3. Mezmur: Ruh Haline İlişkin Bir İnceleme
Eğer hızla değişen bir ruh hali içindeysek, Davut’un da aynı sorunu yaşadığı gerçeğinden cesaret almalıyız! Bu mezmurda Davut’un, umutsuz bir durumdan kesin bir güvenliğe geçtiği görülmektedir.
3:1,2 Başlangıçta Davut düşmanlarından korkar. Yüreğine dehşet salan, düşmanlarının sayıca üstünlüğüdür. Tek başına onlara karşı ne yapabilirdi? Ayrıca düşmanları ona sataşarak da acı veriyorlar, Davut’un günahının, Tanrı’nın ona yardım edeceği umudunu yok ettiğini ima ediyorlardı.
İkinci ayet, anlaşılması zor bir sözcük olan sela sözcüğü ile kapanır. Mez-murlar’da yetmiş bir kez karşımıza çıkan sözcüğe ilk kez burada rastladığımız için, üzerinde yorum yapmak amacıyla kısa bir ara vereceğiz. Ne yazık ki, gö-rüşlerimiz bilgisizliğimizi yansıtmaktadır. Gerçek şudur ki, sözcüğün anlamını bilmiyoruz. Yapabileceğimiz tek şey, önerilen bazı anlamları sıralamak ve oku-yucunun hangisinin en iyisi olduğuna karar vermesine izin vermektir.
Sela, seslerin ya da eşlik eden müzik aletlerinin gücünün artması anlamına gelebilir; daha yüksek sesle ezgi söylemek ya da çalmak gibi...

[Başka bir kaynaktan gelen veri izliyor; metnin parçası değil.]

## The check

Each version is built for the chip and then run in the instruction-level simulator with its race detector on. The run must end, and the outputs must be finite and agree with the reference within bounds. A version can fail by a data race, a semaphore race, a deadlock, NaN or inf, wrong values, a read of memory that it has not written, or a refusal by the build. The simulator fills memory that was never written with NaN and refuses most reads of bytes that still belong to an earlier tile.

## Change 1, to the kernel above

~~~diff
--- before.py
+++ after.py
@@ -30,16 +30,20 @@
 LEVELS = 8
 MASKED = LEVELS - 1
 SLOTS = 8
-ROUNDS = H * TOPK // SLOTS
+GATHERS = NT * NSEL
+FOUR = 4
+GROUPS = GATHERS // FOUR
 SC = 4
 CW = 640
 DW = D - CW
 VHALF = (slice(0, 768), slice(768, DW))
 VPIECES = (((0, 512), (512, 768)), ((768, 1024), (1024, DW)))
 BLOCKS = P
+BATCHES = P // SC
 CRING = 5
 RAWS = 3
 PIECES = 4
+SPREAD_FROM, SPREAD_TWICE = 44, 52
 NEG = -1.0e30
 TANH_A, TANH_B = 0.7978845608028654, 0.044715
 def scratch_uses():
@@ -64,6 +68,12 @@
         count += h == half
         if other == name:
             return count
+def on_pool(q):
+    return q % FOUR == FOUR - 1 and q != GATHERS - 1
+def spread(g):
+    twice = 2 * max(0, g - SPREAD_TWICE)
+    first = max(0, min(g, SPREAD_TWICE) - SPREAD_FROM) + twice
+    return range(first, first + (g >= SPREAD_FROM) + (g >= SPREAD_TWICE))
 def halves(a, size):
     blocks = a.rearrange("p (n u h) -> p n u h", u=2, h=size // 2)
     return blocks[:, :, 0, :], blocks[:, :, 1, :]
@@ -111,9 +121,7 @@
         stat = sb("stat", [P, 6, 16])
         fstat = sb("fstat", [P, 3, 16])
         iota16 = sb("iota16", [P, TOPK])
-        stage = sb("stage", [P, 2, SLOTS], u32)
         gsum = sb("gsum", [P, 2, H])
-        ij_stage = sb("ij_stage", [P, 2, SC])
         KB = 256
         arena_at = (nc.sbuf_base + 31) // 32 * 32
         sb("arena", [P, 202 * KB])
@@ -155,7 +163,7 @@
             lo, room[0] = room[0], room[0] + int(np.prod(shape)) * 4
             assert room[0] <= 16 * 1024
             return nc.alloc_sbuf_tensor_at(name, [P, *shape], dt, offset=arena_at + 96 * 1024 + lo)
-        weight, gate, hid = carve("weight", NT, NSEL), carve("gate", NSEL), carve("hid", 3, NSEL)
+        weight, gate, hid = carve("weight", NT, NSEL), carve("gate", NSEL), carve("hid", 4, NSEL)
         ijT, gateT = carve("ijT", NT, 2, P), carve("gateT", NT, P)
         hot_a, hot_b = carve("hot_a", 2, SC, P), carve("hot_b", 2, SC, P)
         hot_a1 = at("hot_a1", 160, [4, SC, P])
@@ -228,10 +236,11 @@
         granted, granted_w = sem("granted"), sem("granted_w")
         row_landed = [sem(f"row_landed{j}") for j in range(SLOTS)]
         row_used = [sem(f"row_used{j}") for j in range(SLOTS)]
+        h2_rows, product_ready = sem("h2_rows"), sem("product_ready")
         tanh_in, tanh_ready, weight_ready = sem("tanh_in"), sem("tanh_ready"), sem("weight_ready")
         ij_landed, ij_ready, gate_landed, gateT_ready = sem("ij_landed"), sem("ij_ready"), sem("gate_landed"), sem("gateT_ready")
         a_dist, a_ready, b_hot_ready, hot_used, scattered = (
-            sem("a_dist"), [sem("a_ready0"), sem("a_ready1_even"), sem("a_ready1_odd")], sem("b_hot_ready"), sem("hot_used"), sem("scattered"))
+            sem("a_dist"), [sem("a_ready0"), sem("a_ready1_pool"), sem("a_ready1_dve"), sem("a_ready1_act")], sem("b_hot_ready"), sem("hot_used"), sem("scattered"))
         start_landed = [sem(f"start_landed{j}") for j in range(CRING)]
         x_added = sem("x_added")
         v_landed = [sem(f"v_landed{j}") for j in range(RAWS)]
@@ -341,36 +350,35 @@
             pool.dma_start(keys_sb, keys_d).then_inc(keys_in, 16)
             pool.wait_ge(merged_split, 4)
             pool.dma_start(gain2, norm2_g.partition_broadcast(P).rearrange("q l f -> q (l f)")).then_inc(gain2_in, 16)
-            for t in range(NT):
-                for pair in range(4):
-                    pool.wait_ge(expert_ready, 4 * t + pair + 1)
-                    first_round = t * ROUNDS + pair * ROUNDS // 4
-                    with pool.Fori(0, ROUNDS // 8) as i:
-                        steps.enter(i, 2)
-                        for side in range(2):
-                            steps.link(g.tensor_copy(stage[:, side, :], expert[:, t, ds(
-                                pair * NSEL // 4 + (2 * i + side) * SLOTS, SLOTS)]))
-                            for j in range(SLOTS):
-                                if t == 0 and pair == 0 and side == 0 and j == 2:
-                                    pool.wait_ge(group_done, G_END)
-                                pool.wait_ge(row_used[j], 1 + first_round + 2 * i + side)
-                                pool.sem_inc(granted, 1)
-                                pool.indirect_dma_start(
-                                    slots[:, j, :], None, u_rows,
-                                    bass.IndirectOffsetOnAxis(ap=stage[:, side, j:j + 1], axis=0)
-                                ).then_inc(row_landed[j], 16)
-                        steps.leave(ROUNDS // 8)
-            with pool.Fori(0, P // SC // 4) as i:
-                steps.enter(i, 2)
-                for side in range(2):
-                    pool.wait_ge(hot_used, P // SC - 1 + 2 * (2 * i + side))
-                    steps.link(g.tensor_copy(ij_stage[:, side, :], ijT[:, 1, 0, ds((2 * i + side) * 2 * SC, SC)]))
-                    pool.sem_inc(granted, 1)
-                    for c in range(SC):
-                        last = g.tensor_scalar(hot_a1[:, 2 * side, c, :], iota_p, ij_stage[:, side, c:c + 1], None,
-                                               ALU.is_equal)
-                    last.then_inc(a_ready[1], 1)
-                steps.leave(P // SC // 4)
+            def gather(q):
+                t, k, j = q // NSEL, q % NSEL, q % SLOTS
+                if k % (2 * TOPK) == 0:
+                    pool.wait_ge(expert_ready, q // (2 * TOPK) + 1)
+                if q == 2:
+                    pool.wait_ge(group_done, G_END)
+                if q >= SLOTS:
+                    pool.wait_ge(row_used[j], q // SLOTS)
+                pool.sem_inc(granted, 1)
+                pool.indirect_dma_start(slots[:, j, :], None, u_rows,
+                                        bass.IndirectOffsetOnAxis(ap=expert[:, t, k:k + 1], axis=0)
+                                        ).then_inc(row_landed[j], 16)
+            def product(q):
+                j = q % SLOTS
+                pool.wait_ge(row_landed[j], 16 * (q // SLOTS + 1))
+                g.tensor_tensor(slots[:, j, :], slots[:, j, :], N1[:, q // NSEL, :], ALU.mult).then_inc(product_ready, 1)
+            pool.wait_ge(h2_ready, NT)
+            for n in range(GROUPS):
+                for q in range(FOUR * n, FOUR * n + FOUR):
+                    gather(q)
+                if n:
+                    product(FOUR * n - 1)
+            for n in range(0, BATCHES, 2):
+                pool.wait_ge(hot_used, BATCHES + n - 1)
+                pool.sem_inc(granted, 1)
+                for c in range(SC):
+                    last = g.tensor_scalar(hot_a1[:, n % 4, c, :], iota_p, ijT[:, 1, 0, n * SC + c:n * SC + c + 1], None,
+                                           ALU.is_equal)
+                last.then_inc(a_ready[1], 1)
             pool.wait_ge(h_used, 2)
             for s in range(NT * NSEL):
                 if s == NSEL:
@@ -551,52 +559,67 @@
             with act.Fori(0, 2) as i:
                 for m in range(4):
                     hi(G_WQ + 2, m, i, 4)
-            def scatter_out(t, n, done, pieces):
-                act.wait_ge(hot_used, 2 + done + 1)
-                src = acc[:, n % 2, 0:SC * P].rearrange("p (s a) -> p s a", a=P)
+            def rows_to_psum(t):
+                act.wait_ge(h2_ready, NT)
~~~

Bir duraklama ya da dinlenme zamanını belirtebilir. “Dur ve bu konuda düşün” dercesine...
“Septuaginta’da, ya daha yüksek sesle çalmak (Forte), ya da büyük olasılıkla müzik aletlerinin ara faslı anlamına gelen diapsalmos sözcüğüyle çevrilir.”8
Bazıları selanın bir tekrar, da capo anlamına geldiğini düşünürler.
Bir şiir kıtasının sonu anlamına gelebilir (müzikal bir bölünme).

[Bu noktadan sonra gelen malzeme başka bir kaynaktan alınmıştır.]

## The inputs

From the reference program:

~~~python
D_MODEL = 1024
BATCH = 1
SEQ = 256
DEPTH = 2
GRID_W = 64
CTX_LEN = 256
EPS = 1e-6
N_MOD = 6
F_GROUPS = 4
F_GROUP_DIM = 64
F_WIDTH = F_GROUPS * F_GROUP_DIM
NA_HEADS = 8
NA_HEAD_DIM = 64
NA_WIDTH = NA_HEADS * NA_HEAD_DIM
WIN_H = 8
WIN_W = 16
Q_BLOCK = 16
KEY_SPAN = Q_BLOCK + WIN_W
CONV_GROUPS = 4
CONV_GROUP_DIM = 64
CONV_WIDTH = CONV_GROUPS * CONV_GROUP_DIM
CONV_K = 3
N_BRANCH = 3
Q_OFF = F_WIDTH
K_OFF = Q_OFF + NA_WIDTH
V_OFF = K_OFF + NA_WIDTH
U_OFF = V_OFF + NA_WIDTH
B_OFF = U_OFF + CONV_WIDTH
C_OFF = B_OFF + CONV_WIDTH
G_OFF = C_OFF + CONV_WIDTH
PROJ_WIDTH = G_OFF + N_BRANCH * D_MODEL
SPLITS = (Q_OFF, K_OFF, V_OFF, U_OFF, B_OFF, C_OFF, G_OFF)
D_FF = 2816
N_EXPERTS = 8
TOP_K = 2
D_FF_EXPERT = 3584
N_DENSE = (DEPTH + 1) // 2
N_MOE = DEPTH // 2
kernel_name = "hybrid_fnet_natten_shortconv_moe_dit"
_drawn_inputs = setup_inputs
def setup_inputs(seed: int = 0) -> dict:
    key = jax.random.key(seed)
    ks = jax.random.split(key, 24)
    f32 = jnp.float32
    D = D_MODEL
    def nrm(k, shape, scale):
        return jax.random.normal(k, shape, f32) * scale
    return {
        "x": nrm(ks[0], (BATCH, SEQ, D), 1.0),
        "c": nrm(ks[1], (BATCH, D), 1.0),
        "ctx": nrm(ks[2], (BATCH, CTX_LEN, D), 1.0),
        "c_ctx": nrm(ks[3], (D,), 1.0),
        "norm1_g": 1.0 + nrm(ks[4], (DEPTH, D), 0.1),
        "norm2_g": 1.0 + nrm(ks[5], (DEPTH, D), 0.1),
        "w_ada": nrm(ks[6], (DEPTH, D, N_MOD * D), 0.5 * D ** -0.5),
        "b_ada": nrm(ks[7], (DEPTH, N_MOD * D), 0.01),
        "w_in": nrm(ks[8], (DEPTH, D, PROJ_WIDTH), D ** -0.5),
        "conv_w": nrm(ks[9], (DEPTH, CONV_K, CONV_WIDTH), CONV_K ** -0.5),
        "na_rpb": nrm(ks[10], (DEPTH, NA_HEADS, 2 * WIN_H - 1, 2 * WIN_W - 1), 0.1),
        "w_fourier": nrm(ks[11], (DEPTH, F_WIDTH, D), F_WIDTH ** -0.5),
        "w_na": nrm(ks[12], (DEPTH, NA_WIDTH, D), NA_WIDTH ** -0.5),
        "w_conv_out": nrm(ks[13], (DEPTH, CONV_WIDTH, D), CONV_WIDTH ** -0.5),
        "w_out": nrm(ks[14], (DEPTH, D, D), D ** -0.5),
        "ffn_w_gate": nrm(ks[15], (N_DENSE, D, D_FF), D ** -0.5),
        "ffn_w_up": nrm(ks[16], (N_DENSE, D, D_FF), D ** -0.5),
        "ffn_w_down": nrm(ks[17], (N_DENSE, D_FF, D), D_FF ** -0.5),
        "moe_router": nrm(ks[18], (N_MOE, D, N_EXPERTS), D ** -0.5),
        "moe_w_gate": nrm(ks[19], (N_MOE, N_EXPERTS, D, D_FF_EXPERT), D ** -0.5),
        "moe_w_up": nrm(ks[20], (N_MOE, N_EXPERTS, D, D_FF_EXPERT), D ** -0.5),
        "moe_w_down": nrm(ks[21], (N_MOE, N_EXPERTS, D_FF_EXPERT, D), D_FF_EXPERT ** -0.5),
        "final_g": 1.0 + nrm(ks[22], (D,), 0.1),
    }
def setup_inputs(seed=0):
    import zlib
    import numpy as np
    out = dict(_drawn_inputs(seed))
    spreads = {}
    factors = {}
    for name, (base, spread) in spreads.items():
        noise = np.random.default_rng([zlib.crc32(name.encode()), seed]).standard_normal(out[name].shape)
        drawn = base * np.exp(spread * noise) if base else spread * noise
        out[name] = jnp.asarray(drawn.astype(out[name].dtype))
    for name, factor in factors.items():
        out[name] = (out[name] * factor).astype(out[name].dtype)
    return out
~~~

Bir saygı eylemi olarak bedenin hafifçe eğilmesi anlamına gelmesi de olasıdır.
3:3 Mezmurun ruh hali üçüncü ayette değişir. Davut düşmanlarına bakmayı bırakıp gözlerini Rab’be çevirir ve bu tutumu onun bütün görüşünü değiştirir. Yahve’nin, kendisine bir kalkan, bir görkem kaynağı ve başını yukarı kaldıran olduğunun hemen farkına varır. Kalkanı olan Rab onu düşmanın saldırılarından bütünüyle korur. Görkemli Rab ona, utanç, kınama ve iftira yerine onur, saygınlık ve haklı çıkarılma sağlar. Onu teşvik eder.
3:4 Tanrı’nın bu büyük ve gerçek düşüncelerinden esinlenen Davut, duayla Rab’bin önüne gider ve o anda ricasının işitilip yanıtlandığına ilişkin güvence hisseder. Tanrı, onu halkının arasında konut kurduğu yer olan, Yeruşalim’deki tapınağından, kutsal dağından yanıtlar.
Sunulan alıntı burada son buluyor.